Par analogie avec la fonction publique, les organismes de sécurité sociale, qui recrutent la quasi totalité de leur personnel selon le droit commun du travail, n’acceptent les étrangers que dans les postes subalternes, n’impliquant pas de participation directe au service public de la protection sociale : ils obéissent aux instructions de leur ministre de tutelle contenues dans deux lettres des 19 octobre 1979 et 16 octobre 1980, mais ils se mettent en infraction avec les dispositions du code pénal qui répriment toute discrimination à l’embauche et sur lesquelles de simples lettres ministérielles ne peuvent prévaloir.
D’après les témoignages recueillis, cette discrimination s’appliquerait de manière généralisée dans la sécurité sociale en raison d’une longue pratique qui a généré une croyance souvent sincère en la légalité d’une condition de nationalité à l’embauche dans ce secteur. Lorsque le sujet est évoqué, il est fréquent d’entendre que la discrimination aurait été supprimée pour les ressortissants communautaires, conformément au changement de statut intervenu en 1991 dans la fonction publique. Pourtant aucun texte légal ne permet à la sécurité sociale de favoriser ces derniers par rapport aux autres étrangers.
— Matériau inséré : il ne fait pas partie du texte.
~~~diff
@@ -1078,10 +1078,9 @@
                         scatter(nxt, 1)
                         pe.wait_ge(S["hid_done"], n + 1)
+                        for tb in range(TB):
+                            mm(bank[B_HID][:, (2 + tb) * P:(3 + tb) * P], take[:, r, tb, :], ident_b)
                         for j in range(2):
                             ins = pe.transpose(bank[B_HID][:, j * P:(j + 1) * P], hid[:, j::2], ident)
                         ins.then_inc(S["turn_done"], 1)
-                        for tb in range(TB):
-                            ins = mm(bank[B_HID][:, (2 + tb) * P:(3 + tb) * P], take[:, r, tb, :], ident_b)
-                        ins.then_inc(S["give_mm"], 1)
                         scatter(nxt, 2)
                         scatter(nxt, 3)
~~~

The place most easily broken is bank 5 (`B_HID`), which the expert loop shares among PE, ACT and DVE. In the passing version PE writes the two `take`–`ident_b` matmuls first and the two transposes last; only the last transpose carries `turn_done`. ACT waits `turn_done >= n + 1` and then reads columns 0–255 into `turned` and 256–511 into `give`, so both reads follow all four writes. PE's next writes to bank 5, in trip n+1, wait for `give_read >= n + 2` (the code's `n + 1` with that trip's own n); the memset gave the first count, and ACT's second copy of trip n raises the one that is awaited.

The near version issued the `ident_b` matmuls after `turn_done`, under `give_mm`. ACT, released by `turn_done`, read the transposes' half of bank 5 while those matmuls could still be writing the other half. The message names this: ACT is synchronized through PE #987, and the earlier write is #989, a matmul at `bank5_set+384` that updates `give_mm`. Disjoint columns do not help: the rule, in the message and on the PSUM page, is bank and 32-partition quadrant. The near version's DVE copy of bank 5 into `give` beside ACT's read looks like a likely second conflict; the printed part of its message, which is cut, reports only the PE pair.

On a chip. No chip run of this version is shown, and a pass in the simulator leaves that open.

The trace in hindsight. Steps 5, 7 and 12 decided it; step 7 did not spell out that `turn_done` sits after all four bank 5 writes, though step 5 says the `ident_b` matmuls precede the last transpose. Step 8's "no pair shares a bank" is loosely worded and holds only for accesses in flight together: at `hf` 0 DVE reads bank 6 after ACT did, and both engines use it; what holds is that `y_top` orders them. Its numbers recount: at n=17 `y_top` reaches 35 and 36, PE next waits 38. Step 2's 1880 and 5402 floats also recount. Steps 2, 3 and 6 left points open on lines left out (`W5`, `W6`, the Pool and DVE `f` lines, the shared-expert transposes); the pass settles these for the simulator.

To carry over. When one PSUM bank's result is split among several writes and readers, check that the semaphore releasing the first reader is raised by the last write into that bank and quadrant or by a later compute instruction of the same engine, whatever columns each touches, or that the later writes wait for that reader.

Dans le cas des organismes de sécurité sociale, l’argument selon lequel ces emplois relèvent de l’exécution d’un service public apparaît d’autant plus paradoxal que les étrangers sont désormais admis à siéger dans les conseils d’administration des caisses sur un pied d’égalité avec les nationaux. Par ailleurs, les salariés des Assedic qui sont chargés du service de l’assurance chômage et qui accomplissent des tâches similaires à celles des personnels de sécurité sociale, ne sont soumis à aucune discrimination sur la base de la nationalité.
Les effectifs des caisses de sécurité sociale du régime général et des régimes agricoles s’élèvent à environ 200000 personnes, auxquels il faudrait ajouter le personnel employé dans les autres régimes de sécurité sociale.
Le verrouillage des professions libérales
Du côté des professions libérales, la fermeture ne se limite pas à la condition de nationalité française imposée depuis longtemps ; la législation y ajoute en effet la nécessité, le plus souvent, de posséder un diplôme français. Ce verrouillage explique que les étrangers représentent seulement 1% des quelque 310 000 personnes exerçant une profession libérale en France. Ils n’y sont accueillis qu’au compte-gouttes, sur la base de conventions bilatérales ou en vertu d’une décision discrétionnaire de l’autorité publique.
Sont ainsi concernées les professions de santé à numerus clausus (médecins, chirurgiens-dentistes, sages-femmes, pharmaciens, vétérinaires, etc) ainsi que les architectes, les géomètres-experts et les experts-comptables. Ces discriminations ne relèvent pourtant d’aucun impératif, comme le prouve la suppression, par la loi du 25 juillet 1985, de la condition de nationalité pour l’exercice de la profession de masseur kinésithérapeute.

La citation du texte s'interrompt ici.